Évaluation de CoVac-II
CoVac-II a été administré à des souris, et son immunogénicité a été évaluée et comparée à des témoins ; protéine de pointe seule (SPK) ou protéine de pointe associée à l'adjuvant Alhydrogel (SPKalum).
Production de CoVac-II et NAbs
Deux semaines après l'administration de la première dose de CoVac-II aux souris, cela a entraîné des niveaux élevés de NAb dans leur plasma. Les niveaux de NAbs sont restés stables sans se dégrader, atteignant leur pic à 252 semaines après la vaccination. CoVac -II a donné de meilleurs résultats que les contrôles SPK ou SPKalum. L'adjuvant AHQ-II, lorsqu'il est administré seul à des souris, a augmenté les niveaux de NAb de près de 1 000 fois. Les propriétés immunogènes de l'AHQ-II semblent être meilleures que celles d'autres adjuvants du vaccin COVID-19 comme Matrix-M et AS03.
Les vaccins avec adjuvant Alhydroxiquim-II permettent une neutralisation interspécifique des variantes préoccupantes, qui est augmentée par un vaccin de rappel spécifique à la variante. Les souris (n = 4 à 5) ont été vaccinées comme dans la figure 1 et 3 semaines après la vaccination, le plasma de CoVac-II (A) ou SpKAlum (B) testé pour l'activité neutralisante contre l'infection vivante par le SRAS-CoV-2 des cellules Vero E6 (ancstrl=virus ancestral). C. Des lapins (n=3) ont été immunisés i.m. deux fois avec du CoVac-II (pic ancestral de 5 g/200 g d'Alhydrogel) et des titres de NAb contre les virus vivants du SRAS-CoV-2 déterminés. D. Des chevaux (n=3) ont été immunisés i.m. deux fois avec du CoVac-II (pic ancestral de 20 g/500 g d'Alhydrogel) et des titres de NAb contre les virus vivants du SRAS-CoV-2 déterminés. E. Les souris vaccinées 250 jours auparavant ont reçu un rappel avec une dose unique de CoVac351 (5 g de pic bêta/100 g d'Alhydroxiquim-II) et des titres de NAb contre le pic bêta-pseudovirus déterminés une semaine après le rappel. Données présentées sous forme de moyenne géométrique ± SD géométrique. F. Le plasma de souris stimulées par CoVac351 a été testé pour une activité neutralisante contre l'infection vivante par le SARS362 CoV-2 des cellules Vero E6. La ligne pointillée indique la limite de détection. Les différences significatives entre les groupes ont été déterminées par ANOVA à un facteur.

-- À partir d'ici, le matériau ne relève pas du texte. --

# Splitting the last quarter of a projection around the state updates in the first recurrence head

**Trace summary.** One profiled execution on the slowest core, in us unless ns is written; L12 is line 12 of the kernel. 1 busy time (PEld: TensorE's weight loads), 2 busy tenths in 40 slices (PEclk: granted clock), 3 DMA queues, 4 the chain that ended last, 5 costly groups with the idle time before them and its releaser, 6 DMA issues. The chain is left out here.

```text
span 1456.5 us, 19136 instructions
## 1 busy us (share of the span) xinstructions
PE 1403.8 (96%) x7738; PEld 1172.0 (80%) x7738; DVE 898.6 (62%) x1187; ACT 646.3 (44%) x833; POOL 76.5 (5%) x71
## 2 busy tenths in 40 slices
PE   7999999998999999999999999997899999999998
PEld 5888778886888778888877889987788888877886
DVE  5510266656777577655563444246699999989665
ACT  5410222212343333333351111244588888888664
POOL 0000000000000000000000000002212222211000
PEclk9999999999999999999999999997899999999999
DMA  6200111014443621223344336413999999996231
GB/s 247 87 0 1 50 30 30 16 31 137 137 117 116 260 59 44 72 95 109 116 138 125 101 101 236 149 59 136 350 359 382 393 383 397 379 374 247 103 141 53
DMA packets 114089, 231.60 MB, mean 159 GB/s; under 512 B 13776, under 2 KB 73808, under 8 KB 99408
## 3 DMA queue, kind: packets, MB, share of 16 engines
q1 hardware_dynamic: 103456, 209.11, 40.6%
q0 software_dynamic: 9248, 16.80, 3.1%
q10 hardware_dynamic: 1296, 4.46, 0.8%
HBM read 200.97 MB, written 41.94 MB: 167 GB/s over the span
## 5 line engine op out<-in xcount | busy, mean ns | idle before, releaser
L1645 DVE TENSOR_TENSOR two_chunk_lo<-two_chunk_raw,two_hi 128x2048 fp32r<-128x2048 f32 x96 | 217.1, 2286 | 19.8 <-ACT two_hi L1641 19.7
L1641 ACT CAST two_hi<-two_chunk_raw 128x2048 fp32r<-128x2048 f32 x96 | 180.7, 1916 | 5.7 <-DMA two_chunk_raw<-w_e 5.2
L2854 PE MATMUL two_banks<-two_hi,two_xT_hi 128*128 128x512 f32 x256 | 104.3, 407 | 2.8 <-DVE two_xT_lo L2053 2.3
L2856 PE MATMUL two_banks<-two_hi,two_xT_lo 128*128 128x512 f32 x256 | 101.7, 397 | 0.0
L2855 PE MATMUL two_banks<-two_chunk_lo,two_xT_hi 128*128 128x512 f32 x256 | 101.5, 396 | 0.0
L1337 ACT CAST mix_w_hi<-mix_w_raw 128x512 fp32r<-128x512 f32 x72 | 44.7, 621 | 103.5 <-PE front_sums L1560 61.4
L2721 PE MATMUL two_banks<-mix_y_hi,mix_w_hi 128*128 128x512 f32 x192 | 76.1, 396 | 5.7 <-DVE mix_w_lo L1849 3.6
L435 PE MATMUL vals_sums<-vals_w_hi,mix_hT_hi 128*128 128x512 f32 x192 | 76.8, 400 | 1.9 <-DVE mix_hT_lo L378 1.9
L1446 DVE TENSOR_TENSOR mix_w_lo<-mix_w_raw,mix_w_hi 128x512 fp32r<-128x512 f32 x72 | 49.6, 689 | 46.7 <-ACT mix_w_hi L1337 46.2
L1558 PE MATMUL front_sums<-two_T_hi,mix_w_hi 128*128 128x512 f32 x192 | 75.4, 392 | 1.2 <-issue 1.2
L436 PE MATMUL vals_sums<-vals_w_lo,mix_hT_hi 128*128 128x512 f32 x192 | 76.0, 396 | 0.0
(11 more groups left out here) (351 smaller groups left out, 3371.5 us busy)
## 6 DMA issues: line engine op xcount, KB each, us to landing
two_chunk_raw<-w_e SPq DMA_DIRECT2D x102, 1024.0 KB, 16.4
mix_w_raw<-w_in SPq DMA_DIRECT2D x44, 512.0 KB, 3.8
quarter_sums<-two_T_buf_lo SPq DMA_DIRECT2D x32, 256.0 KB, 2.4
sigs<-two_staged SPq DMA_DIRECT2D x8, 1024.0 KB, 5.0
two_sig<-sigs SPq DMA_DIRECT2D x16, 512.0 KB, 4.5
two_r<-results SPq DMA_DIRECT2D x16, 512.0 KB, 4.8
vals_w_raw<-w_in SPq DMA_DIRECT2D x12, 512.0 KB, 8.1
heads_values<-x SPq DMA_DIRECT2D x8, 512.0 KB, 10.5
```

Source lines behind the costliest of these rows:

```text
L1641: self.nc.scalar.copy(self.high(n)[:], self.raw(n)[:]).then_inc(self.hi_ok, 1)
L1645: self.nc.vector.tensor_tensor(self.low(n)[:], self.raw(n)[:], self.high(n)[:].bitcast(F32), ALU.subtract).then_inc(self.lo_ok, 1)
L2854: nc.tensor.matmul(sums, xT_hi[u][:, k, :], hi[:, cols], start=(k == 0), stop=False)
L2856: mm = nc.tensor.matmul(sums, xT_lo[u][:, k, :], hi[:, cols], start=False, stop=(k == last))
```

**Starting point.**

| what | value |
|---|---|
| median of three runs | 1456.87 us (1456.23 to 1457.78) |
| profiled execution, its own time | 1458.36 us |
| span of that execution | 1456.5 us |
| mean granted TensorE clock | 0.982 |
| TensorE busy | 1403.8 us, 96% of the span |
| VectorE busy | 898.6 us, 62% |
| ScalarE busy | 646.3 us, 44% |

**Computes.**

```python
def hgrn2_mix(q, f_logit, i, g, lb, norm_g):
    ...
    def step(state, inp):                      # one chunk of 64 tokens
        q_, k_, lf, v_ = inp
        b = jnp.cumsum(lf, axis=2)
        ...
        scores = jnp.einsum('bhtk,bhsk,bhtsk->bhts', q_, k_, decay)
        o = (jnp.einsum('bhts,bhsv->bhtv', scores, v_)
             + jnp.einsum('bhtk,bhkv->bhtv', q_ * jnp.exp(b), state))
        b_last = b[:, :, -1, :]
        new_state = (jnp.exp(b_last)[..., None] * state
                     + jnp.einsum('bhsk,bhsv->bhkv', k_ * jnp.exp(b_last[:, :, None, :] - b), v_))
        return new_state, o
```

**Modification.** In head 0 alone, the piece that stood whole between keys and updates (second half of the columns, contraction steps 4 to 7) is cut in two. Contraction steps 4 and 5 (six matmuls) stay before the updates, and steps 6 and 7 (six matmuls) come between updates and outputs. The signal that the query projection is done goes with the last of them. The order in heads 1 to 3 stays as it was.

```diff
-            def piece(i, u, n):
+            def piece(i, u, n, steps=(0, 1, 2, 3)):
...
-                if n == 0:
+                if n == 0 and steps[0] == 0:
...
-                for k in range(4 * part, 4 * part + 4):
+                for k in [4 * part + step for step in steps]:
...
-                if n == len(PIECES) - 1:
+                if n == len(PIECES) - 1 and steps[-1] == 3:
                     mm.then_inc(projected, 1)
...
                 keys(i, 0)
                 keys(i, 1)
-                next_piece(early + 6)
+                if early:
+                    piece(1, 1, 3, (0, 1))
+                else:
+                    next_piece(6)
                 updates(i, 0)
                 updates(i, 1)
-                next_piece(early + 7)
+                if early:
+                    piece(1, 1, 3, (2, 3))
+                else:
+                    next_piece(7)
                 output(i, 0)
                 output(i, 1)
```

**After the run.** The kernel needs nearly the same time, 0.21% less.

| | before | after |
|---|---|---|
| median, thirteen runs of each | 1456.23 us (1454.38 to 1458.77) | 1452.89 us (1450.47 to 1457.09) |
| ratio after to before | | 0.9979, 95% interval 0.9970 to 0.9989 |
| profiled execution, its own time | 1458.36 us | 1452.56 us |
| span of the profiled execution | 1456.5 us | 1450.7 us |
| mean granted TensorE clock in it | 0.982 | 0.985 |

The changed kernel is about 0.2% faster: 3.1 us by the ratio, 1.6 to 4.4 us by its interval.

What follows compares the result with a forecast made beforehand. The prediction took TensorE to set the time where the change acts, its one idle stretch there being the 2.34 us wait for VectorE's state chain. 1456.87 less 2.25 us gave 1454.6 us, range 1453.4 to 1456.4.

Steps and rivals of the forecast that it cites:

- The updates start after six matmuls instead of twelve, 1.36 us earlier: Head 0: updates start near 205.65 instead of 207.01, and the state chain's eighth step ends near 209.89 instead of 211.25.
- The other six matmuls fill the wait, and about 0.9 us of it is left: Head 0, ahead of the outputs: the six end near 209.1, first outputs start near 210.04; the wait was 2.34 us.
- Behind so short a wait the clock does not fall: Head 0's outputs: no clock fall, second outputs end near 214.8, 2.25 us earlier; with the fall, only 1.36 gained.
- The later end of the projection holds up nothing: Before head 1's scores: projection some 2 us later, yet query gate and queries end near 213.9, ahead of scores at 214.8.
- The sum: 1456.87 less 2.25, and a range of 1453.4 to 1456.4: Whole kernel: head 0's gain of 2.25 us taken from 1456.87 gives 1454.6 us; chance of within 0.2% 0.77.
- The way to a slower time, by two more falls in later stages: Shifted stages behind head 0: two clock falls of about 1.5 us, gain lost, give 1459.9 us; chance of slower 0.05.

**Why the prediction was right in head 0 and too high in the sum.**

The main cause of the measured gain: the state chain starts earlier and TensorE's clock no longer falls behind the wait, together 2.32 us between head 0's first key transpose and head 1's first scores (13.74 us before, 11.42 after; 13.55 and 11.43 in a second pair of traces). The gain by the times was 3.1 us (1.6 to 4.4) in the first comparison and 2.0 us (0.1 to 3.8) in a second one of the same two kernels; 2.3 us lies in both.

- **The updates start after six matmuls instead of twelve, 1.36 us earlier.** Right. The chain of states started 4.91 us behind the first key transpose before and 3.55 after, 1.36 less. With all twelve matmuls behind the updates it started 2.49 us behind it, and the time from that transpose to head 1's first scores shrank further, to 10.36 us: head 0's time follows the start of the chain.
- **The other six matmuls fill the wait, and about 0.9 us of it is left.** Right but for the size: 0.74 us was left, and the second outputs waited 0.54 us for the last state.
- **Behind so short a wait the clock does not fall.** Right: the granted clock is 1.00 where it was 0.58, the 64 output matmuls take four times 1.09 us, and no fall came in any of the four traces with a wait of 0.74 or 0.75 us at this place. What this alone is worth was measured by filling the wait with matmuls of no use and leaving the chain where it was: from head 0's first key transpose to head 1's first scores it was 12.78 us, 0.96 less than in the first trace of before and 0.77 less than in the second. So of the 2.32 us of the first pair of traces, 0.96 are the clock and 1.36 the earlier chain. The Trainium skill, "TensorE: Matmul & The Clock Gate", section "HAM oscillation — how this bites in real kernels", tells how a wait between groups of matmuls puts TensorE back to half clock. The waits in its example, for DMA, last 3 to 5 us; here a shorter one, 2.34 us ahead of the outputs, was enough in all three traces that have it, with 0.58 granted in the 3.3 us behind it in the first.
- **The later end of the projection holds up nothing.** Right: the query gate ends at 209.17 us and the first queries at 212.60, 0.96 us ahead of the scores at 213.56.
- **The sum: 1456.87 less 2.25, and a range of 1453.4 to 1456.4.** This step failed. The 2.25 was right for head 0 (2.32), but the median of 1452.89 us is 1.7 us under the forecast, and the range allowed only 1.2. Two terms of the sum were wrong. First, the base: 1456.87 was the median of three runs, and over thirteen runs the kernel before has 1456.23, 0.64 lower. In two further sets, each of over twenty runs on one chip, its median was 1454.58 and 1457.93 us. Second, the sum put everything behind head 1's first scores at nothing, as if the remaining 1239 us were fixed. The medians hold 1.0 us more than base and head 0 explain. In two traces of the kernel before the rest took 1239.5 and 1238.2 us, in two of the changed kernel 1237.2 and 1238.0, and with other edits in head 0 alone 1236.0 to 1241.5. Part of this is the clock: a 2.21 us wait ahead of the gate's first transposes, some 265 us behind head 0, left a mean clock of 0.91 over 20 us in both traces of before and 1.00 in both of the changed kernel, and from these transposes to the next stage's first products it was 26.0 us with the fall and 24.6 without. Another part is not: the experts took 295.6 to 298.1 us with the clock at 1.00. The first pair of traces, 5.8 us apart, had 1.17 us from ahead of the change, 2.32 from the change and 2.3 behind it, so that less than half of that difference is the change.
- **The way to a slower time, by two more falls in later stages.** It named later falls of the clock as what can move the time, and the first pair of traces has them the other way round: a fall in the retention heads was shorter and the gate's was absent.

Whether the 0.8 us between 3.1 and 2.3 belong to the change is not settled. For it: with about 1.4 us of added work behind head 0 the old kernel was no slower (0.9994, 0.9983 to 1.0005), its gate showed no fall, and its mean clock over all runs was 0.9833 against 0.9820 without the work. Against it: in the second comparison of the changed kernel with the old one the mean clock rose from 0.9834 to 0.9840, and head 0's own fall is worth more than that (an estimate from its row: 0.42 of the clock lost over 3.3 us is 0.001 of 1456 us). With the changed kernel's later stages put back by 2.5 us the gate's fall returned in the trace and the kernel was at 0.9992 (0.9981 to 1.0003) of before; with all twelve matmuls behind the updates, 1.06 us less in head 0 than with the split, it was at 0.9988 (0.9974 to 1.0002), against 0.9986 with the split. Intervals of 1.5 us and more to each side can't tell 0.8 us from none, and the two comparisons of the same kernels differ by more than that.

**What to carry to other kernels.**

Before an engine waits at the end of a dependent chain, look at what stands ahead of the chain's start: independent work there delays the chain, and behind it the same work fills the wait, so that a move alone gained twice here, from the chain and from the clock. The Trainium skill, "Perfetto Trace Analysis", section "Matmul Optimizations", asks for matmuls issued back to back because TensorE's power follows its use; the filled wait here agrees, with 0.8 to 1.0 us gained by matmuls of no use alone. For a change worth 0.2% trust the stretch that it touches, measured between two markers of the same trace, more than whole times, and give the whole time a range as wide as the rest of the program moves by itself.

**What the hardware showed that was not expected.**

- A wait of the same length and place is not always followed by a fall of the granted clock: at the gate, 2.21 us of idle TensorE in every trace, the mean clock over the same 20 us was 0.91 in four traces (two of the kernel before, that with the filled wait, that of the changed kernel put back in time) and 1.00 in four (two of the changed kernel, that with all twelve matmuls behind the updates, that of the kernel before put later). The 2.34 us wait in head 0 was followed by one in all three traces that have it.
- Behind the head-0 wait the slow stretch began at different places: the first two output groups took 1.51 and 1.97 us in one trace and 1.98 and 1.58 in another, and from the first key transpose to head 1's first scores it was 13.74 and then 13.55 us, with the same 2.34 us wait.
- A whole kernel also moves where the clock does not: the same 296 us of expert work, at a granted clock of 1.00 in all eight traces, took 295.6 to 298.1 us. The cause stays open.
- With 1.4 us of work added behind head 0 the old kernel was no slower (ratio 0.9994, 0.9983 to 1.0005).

CoVac-II et immunité des cellules T
Les lymphocytes T et des substances comme l'interféron (IFN) -γ, le facteur de nécrose tumorale (TNF)-α et l'interleukine (IL)-2 jouent un rôle dans la réponse immunitaire de notre corps. Les cellules CD4 (groupe de désignation 4)+- T sécrétant simultanément l'interféron (IFN)-γ, le facteur de nécrose tumorale (TNF)-α et l'interleukine (IL)-2 sont appelées cellules CD4+-T multifonctionnelles. Les niveaux de cellules CD4+-T multifonctionnelles qui sont provoqués en réponse à la protéine de pointe dans CoVac-II ont été mesurés. Il s'est avéré significativement élevé chez les souris vaccinées avec CoVac-II par rapport aux souris ayant reçu des témoins.
Les niveaux de cellules B spécifiques de l'antigène et de cellules auxiliaires folliculaires T (Tfh) étaient également significativement élevés chez les souris vaccinées avec CoVac-II.
Effet du CoVac-II sur les variantes préoccupantes du SRAS-CoV-2 (VOC)
L'effet neutralisant des anticorps produits chez la souris en réponse au CoVac-II a été testé contre la souche ancestrale (Wuhan) COVID-19 et les variantes Alpha et Beta. Il a été constaté que les NAb étaient efficaces contre toutes les variantes testées, et il a également été observé que leur effet était légèrement réduit contre la variante bêta. Une neutralisation interspécifique des COV testés a également été observée à partir des NAb obtenus à partir de lapins et de chevaux vaccinés par CoVac-II.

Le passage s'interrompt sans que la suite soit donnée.